Binary files are not the “source” in question when talking about “open source”

fuzzbazz · 2025-01-29T17:34:54 1738172094

There is no way to decompile an LLM's weights and obtain a somewhat meaningful, reproducible source, like with a program binary as you say. In fact, if we were to compare both in this way that would make a program binary more "open source".

dartos · 2025-01-29T19:30:37 1738179037

Yes, that is my exact argument.

ComputerGuru · 2025-01-29T16:18:17 1738167497

As an actual FOSS developer: they didn’t open source it.

But I was merely adding the missing context using the (sorry) lingua Franca of AI.

famouswaffles · 2025-01-29T16:17:03 1738167423

They released the weights

jayd16 · 2025-01-29T17:23:58 1738171438

Publishing a white paper doesn't qualify as open source in any other context.

Google Spanner has a nice white paper but you wouldn't consider it open source, for example.

tim333 · 2025-01-29T22:12:10 1738188730

No. Basically everything. It's not even GPL, it's MIT license. See https://news.ycombinator.com/item?id=42768547

mritchie712 · 2025-01-29T16:05:55 1738166755

yes, all the training code is still closed and doesn't seem it will ever be released. Here's[0] a comment from a dev that worked at deepseek.

tldr: we're already on to the next model, don't expect anything else to get open sourced.

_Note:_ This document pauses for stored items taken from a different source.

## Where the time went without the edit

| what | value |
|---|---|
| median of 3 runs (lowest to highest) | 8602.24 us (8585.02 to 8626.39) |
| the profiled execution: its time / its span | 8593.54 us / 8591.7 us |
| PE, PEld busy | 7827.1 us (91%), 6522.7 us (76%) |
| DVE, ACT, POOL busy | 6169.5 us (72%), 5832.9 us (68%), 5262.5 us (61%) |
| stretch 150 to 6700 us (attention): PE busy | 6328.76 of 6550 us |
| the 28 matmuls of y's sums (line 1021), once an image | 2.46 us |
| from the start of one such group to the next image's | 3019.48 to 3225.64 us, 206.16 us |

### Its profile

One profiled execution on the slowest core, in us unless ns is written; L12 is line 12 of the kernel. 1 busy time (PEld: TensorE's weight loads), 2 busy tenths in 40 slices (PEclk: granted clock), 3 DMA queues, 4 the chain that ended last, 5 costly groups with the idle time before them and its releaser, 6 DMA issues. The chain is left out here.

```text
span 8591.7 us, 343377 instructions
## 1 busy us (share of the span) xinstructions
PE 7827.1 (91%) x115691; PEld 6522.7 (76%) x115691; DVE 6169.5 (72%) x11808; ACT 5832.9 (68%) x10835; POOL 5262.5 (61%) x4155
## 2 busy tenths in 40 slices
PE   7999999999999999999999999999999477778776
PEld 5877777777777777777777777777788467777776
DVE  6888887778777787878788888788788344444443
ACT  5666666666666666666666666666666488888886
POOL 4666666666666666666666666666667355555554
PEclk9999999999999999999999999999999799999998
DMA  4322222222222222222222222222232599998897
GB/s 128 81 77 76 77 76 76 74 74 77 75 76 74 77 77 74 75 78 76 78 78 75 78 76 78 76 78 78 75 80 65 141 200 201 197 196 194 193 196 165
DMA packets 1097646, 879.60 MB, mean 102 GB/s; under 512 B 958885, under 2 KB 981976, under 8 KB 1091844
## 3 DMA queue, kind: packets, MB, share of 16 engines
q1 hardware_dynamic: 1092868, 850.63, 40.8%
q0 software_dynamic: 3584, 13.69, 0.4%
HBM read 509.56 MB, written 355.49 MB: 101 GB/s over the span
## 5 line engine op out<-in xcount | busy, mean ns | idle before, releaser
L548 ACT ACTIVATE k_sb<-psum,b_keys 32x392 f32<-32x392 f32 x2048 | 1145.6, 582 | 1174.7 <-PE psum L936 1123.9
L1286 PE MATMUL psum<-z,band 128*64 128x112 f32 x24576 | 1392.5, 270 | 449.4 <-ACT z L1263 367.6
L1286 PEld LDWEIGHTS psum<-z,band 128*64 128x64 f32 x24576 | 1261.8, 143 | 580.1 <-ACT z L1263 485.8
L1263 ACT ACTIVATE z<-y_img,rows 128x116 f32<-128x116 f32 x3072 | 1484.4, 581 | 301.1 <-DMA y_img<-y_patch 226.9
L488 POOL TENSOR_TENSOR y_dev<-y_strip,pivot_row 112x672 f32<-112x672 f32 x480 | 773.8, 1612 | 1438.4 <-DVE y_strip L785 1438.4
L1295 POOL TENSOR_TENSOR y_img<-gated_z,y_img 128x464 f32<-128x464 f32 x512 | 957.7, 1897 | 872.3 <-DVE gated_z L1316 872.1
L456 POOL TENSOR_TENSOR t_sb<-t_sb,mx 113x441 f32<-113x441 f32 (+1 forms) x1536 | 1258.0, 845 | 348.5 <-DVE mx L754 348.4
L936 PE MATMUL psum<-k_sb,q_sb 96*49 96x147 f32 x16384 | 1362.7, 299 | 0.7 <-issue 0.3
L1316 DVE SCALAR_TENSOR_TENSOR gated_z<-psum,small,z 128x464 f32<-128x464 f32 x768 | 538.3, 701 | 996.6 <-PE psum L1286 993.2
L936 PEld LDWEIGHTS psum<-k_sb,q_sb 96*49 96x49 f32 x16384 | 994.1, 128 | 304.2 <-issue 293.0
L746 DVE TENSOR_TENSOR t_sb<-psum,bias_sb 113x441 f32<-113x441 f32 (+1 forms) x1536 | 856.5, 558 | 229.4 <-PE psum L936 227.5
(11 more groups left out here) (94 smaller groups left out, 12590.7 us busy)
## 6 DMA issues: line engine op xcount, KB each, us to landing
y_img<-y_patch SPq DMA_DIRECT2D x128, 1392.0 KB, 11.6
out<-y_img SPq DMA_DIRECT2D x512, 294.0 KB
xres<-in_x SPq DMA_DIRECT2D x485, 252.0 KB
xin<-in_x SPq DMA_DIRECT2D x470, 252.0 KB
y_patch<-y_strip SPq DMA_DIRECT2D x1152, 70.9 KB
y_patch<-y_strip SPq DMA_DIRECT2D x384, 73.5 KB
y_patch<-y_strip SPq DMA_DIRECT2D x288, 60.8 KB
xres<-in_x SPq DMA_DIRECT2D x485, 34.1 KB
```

> I was just told that the amount of people there are too limited, and open-sourcing needs another layer of hard work beyond making the training framework brrr on their own infra. So their priority has been to open-source everything that is MINIMUM + NECESSARY to the community while pushing most efforts on iterating to the next generation of models I think. They have been write everything clearly in technical reports and encourage the community to engage in reproduction , which is the unique insight of the team as well I think.

0 - https://x.com/wzihanw/status/1884374329334387017

marcosdumay · 2025-01-29T21:04:10 1738184650

Weights are actually all you have. The "Open Source" name never applies to LLMs because they don't have a source.

But China did distribute them with sharing-friendly terms, what is completely different from others, like Meta, and makes the name way less misleading this time.

frontfor · 2025-01-30T02:20:49 1738203649

Stop referring to them as “China”. It’s as ridiculous as referring to Meta as “America”.

tarsinge · 2025-01-29T19:05:43 1738177543

Others? Do OpenAI, Google or Anthropic release weights?

badgersnake · 2025-01-29T16:22:35 1738167755

Yeah, it’s not opensource. It’s just not SaaS. We need to call out these AI companies more on this.

otterley · 2025-01-29T18:55:05 1738176905

We have a term for this: "freeware."

badgersnake · 2025-01-29T20:10:07 1738181407

Sure, call it that then. Cut the open source bollocks.